Die Nacht war schön angenehm und nicht mehr so kalt. Entsprechend fit konnten wir die heute anstehenden Kilometern (ca. 10km) entlang des Lluskamayo River zurücklegen. Nachdem wir an einem großen Camp unser Mittagessen bekommen haben, wurden wir mit einem Minivan über abenteuerliche Straßen bis nach Santa Teresa gefahren. Wer möchte, kann dann noch zu den Hot Springs Cocalmayo fahren – kann ich euch nur empfehlen. Das warme Wasser tut einfach gut :) Abends gibt es dann noch ein Lagerfeuer und die Stimmung unter den Gruppen ist recht ausgelassen und das Bier wurde bei uns nicht schal ;-)

Tag 4: Kopfüber bis Aguas Caliente

Erst um 7 Uhr gingen die Wecker – welch ein Luxus!
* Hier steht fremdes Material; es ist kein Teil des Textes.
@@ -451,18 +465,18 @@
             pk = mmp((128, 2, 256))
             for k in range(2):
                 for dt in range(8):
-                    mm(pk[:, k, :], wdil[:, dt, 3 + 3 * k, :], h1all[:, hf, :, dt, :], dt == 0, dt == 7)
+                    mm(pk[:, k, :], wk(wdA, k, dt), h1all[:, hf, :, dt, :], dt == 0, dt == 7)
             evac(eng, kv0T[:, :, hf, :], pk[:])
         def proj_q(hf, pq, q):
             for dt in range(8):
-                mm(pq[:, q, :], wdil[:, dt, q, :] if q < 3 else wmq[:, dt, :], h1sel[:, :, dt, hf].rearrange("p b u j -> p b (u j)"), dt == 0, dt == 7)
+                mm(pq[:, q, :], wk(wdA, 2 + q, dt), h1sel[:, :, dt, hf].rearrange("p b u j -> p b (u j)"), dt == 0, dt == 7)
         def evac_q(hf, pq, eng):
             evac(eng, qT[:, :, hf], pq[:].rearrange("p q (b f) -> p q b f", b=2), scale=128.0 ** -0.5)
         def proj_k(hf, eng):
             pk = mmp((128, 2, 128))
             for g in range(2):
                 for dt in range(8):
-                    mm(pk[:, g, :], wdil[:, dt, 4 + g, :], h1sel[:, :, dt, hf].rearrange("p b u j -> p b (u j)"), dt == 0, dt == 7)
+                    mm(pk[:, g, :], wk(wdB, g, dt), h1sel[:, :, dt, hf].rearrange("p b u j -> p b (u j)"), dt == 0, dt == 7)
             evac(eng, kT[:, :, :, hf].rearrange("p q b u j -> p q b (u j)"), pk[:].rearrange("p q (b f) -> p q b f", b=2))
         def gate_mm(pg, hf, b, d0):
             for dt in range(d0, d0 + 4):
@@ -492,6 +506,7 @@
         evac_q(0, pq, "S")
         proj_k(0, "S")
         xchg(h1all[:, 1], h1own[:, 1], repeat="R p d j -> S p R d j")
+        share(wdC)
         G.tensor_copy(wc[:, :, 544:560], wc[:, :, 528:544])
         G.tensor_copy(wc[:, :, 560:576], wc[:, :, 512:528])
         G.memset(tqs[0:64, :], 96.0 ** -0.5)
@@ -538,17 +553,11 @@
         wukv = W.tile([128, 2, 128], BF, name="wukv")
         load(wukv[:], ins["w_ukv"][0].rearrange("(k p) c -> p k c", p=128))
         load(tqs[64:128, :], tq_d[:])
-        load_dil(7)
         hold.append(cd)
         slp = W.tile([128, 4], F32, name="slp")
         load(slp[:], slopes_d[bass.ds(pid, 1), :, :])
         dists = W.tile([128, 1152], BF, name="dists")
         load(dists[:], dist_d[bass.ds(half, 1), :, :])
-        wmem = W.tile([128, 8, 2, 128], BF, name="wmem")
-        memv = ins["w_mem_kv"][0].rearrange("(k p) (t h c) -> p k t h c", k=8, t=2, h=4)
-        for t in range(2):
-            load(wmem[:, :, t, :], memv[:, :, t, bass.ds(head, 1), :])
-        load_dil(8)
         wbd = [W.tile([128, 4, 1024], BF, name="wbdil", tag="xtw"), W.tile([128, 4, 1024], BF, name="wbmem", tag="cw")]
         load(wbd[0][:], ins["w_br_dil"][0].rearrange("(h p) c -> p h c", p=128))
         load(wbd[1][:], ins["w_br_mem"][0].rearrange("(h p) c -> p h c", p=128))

Heute haben wir unseren Koch verabschiedet, der netterweise gleich ein paar nicht mehr benötigte Sachen mit nach Cusco genommen hat. Da die Laufstrecke für den vierten Tag recht kurz angesetzt ist, kann man die Chance nutzen und sich (kopfüber) beim Ziplinen über Schluchten schwingen. Fünf verschiedene Ziplines und eine gruselige Hängebrücke warten bei Vertikal Zipline auf euch.
Anschließend ging es wieder mit einem Minivan über die Holperstraßen bis nach Hidroelectrica. Dann geht es für 2 – 2 1/2h noch an den Gleisen entlang bis nach Aguas Caliente. Der Weg ist nicht anstrengend, zieht sich aber ein bisschen und die Hitze sorgt dann schon für die Erschöpfung! Unterwegs könnt ihr schon einen ersten Blick auf die beiden Picchu-Berge werfen – zwischen denen liegen die weltberühmten Ruinen. Wir bekamen ein nettes Hostel-Zimmer zugewiesen, kümmerten uns noch (ja, wir sind faul ;-)) um die Busfahrt zum Machu Picchu und gingen zeitig ins Bett.
Tag 5: Auf zu Machu Picchu – dazu bald mehr :)

5 Discussions on
“Unterwegs auf dem Salkantay Trek in Peru”
  • Wow, die Bergwelt da ist ja echt Wahnsinn! Ich muss unbedingt nach Peru. Hatte bisher immer den Inka Trail vorgehabt, aber der Salkantay sieht ja auch klasse aus. Bin gespannt, was es letzten Endes wird :) Danke für diesen tollen Bericht !
    VG, Schwerti

  • Hey
    Ich fliege im Mai nach Peru und werde auch über den Salkantay Trek zum Macchu Picchu wandern. Welches Schuhwerk hattest du denn dabei? Ich überlege ob ich nur mit meinen Timberland Boots wandern soll. Bin mir aber unschlüssig ob das ausreicht oder ich richtige Wanderschuhe brauche.

    LG Maike

    • Hallo Maike,

      guter Plan ;-) Also ich war nur mit weniger Schuhwerk unterwegs. Ich hatte von Salomon Trail Running Schuhe dabei, also nicht einmal knöchelhoch. War aber kein Problem!